Sunday, August 12, 2018

Too Hot to Handle

Another movie available from the Warner Archive that I recently watched off my DVR is Too Hot to Handle.

Clark Gable plays Chris Hunter, a newsreel photographer for the Union Newsreel Co. currently working in China, where there's a war going on because of the Japanese occupation of parts of the country. Chris hasn't been able to get any good footage of bombings in part because it's tough to be in the right place at the riht time, and in part due to the new anti-aircraft guns; all this is much to the consternation of Chris' boss Gabby (Walter Connolly). Actually it's not just Chris who isn't getting any usable footage; all the other newsreel guys (who are stationed in the same place and follow a herd mentality not unlike today) aren't getting any footage either.

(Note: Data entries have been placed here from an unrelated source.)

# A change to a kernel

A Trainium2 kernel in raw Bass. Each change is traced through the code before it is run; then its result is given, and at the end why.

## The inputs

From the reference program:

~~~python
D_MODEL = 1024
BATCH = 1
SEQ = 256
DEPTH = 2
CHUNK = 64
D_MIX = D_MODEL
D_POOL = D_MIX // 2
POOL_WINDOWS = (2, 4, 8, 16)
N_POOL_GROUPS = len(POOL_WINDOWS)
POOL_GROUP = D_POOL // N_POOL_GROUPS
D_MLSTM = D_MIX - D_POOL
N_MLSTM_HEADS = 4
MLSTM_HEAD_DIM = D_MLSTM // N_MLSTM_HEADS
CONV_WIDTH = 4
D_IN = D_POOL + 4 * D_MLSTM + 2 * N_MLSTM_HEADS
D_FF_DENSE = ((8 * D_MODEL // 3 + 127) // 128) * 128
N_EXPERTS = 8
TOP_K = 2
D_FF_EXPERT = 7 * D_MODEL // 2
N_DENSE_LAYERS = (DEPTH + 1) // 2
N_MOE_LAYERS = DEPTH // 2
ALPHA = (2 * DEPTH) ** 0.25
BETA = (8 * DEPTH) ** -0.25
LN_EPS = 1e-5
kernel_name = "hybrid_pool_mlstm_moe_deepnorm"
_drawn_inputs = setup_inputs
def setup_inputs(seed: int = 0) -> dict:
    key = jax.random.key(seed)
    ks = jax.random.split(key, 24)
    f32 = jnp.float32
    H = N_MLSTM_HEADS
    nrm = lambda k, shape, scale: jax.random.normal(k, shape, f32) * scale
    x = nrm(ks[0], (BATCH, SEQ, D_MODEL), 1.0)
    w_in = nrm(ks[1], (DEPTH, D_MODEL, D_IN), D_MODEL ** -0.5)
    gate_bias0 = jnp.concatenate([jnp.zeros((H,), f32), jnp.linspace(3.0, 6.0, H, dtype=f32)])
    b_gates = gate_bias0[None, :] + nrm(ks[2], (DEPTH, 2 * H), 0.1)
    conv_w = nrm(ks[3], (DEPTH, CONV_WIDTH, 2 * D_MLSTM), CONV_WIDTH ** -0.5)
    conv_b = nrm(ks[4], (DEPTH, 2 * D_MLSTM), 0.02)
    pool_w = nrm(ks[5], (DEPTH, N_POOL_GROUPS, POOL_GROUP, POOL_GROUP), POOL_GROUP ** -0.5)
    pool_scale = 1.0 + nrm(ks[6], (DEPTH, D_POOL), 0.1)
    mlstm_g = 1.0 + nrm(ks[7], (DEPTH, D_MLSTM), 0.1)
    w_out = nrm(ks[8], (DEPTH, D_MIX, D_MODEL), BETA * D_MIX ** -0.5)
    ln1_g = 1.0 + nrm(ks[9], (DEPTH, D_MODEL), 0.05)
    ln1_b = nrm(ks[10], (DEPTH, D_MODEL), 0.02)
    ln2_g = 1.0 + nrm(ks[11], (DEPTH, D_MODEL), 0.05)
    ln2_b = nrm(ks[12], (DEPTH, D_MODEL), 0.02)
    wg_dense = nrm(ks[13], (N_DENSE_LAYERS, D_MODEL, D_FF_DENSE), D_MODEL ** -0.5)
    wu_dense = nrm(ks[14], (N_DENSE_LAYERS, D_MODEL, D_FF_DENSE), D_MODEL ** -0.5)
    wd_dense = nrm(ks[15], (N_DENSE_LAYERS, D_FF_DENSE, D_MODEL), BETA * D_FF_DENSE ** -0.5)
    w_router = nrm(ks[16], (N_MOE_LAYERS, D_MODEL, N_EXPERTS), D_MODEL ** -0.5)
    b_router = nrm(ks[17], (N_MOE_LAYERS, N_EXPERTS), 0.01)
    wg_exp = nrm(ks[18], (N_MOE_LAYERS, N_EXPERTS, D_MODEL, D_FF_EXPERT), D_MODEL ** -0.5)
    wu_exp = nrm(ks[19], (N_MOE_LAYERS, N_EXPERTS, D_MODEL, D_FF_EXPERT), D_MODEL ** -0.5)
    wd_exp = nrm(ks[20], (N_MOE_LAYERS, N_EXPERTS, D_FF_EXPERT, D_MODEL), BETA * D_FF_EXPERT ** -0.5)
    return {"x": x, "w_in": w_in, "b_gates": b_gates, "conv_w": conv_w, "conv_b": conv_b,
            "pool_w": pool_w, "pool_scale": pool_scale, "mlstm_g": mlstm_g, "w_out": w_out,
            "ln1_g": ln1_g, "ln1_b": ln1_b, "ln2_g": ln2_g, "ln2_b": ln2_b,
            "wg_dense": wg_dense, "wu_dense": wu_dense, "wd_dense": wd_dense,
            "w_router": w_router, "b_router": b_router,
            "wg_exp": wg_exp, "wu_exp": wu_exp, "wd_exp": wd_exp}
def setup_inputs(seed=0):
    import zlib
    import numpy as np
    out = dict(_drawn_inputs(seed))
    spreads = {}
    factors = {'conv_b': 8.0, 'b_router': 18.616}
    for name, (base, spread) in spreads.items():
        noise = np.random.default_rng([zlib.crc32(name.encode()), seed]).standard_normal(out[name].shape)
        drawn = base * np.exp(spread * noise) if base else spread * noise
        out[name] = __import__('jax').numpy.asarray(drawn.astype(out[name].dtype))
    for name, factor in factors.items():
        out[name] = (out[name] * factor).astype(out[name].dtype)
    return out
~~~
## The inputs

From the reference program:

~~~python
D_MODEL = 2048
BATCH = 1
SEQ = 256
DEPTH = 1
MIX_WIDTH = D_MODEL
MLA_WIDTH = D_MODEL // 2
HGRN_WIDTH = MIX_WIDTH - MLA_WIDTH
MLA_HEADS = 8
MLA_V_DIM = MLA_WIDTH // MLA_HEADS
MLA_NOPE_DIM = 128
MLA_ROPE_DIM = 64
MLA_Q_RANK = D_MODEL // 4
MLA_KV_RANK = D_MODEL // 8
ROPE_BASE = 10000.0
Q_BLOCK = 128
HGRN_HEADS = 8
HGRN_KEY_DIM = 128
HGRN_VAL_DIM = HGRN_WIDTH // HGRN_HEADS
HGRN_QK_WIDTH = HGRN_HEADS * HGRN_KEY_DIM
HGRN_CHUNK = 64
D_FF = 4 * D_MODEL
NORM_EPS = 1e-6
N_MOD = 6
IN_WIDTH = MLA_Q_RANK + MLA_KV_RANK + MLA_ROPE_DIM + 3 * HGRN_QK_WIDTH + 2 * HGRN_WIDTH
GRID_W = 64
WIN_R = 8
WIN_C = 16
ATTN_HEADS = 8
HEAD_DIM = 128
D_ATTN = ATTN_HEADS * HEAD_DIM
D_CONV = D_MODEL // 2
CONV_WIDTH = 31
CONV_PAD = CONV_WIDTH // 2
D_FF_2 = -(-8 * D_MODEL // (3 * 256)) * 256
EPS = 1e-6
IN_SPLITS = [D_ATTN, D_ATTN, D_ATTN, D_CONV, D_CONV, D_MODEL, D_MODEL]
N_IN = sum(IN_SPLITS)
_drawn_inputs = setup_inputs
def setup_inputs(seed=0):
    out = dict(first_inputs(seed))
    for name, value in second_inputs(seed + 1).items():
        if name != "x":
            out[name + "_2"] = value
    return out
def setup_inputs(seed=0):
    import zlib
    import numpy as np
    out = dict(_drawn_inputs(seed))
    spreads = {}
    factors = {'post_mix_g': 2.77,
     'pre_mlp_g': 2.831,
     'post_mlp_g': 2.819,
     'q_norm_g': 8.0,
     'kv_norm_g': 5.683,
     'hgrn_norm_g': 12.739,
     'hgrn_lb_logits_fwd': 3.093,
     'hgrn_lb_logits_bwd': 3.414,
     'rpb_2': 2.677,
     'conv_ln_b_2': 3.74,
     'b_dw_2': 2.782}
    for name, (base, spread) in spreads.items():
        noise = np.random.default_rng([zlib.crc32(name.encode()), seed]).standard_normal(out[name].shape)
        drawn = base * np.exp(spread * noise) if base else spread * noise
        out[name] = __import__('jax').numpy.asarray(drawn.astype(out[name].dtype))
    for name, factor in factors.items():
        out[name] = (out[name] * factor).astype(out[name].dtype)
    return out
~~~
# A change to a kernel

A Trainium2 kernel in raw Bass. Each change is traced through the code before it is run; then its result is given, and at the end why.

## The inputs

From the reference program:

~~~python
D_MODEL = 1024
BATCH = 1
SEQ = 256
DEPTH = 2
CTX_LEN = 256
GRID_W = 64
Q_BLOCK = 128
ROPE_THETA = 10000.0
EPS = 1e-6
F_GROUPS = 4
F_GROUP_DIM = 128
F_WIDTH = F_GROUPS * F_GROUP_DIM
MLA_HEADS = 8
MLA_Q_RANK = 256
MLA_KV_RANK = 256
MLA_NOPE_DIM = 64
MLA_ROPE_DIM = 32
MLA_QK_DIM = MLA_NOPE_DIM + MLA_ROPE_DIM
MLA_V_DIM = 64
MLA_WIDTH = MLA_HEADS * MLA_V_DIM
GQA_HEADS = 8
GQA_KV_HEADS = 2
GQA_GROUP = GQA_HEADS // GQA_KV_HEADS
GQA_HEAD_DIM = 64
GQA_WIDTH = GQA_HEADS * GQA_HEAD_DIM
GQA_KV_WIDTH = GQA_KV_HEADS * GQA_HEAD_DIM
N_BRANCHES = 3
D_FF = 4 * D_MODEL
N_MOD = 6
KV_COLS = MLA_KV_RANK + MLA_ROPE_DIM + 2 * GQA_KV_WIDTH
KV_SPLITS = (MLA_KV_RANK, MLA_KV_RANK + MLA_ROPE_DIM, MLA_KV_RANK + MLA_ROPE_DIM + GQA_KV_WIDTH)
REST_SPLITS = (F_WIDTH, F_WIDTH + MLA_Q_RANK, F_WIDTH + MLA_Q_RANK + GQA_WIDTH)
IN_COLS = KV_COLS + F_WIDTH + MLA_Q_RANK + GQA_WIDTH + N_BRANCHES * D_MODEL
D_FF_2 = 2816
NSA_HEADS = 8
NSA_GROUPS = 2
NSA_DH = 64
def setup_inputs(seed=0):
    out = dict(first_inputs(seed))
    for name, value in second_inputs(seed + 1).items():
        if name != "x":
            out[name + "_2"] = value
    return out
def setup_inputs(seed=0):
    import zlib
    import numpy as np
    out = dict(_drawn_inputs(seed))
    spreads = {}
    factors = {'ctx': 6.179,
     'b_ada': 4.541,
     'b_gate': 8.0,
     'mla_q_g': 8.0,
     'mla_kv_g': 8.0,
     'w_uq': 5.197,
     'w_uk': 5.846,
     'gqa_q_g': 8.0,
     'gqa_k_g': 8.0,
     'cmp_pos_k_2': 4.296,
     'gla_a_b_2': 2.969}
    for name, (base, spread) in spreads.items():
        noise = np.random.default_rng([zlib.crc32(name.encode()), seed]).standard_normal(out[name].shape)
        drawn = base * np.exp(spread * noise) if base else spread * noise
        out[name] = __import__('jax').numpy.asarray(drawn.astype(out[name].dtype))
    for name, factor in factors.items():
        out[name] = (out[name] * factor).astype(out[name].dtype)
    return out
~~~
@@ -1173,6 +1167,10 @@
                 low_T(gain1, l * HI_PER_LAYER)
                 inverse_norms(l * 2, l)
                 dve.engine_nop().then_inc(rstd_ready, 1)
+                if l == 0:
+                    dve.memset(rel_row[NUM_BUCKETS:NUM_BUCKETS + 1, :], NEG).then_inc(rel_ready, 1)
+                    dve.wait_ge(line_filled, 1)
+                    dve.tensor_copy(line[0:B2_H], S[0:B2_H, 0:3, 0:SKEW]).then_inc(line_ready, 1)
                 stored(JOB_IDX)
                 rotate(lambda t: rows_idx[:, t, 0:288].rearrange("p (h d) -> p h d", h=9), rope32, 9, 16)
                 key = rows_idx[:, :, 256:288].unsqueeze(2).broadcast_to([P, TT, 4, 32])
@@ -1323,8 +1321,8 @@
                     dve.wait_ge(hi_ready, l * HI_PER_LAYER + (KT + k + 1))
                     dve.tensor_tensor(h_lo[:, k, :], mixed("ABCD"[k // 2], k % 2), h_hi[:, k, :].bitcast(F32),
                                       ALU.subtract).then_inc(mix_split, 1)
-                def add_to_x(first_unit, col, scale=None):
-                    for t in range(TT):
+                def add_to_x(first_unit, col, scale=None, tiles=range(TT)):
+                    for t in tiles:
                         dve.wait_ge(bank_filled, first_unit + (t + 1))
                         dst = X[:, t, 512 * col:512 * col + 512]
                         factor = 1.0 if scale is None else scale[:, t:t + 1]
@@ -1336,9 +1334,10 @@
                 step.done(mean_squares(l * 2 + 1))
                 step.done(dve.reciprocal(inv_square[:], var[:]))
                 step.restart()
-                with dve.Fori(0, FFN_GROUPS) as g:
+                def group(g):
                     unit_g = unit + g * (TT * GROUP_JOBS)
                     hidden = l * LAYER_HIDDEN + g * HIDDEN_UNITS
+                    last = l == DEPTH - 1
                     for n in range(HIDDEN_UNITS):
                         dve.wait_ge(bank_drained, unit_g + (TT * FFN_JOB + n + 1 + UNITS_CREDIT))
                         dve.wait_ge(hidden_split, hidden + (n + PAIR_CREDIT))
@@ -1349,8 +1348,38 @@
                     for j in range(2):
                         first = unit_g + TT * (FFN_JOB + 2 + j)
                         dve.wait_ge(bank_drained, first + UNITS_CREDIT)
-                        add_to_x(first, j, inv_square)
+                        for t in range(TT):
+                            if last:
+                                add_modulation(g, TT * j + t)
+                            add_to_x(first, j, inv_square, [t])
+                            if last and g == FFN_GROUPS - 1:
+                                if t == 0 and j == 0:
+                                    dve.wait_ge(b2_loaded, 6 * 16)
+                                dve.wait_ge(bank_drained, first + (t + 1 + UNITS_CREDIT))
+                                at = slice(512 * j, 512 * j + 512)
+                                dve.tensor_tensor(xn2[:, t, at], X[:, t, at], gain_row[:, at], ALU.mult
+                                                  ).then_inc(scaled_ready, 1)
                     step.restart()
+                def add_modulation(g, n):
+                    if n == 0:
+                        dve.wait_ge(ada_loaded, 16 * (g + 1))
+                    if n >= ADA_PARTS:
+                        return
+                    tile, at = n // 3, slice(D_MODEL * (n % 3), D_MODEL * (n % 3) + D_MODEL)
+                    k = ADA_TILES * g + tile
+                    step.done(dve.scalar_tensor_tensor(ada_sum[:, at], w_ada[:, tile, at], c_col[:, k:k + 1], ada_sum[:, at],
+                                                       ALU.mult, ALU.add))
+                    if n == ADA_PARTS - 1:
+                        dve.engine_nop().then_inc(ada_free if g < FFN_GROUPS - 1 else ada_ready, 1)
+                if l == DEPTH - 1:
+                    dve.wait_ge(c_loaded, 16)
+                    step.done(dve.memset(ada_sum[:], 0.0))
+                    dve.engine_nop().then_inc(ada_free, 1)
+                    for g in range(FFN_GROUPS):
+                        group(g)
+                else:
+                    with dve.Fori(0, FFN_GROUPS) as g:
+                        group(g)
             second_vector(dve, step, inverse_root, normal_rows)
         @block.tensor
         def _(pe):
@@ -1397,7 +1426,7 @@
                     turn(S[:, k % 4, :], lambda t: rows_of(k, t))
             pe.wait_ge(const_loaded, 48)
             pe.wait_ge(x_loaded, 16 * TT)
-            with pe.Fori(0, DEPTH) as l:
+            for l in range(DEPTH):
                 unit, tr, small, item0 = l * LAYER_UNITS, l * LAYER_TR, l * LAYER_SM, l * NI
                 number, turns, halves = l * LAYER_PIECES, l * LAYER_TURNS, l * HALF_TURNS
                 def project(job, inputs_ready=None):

Chris has an idea to create some fake news (again, not unlike today) by staging an attack with model planes and a phony crying child, but Chris' main rival Bill (Walter Pidgeon) knows about Chris' penchant for fake news. So Bill and his colleagues cook up a story about a cholera epidemic and a pilot Harding bringing in a critical supply of serum; the hope is that Chris will fall for the story. Chris shows up at the airport and gets in everybody else's way, not realizing this was their intention. And Chris' interference results in the plane running off the runway and catching fire. At this point, Chris rescues Harding and discovers that Harding is actually a woman, Alma Harding (Myrna Loy).

Chris falls in love with Alma, and through a series of subterfuges gets her to work for Union, but eventually she's going to find out about Chris' deception at which point she's going to be very pissed with him. She was only in on the fake news story back in China because she was trying to raise the money necessary to start an expedition to find her brother. Apparently, her brother was also an exploring aviator, except that he went down somewhere in the Brazilian rain forest. Everybody else thinks he's dead, but she's convinced he's alive.

Chris engages in some more deception to raise the money necessary for Alma to get down to South America, mostly because he still wants her love and if he helps her find her brother he can win her back. Well, to be honest there's also the possibility of getting a great newsreel out of the story, and heaven knows Chris will do anything for a story. Now, there wouldn't be much of a climax to the movie is Alma's brother were dead, so you can assume that he's alive and that Chris is going to help Alma save her.

Too Hot to Handle is one of those MGM movies that's entertaining and competently made, but at the same time looks like it's got something wrong with it because of the studio gloss. Hollywood's portrayal of China doesn't look like China at all, and it gets South America even more wrong. The natives that captured Alma's brother practice "voodoo", and yet they speak the mix of Spanish and Portuguese that Chris' sound man Joselito (Leo Carrillo) speaks. Oh, and I thought those newsreel cameras didn't necessarily pick up sound without a real mike hooked up.

With that said, everybody does a good job with their roles, at least insofar as the script lets them. Probably best of the whole lot is Marjorie Main playing Gabby's executive secretary Miss Wayne. Connolly has to play Gabby as too much the dyspeptic; Gable starts to annoy as the smooth operator, Pidgeon has to struggle with his character being written blandly, and Myrna Loy is probably a bit too glamorous to play anybody stuck in a tiny cockpit for hours on end.

Overall, you should be aware that you're going to have to suspend disbelief to watch Too Hot to Handle. If you can do that, it's quite the entertaining little ride.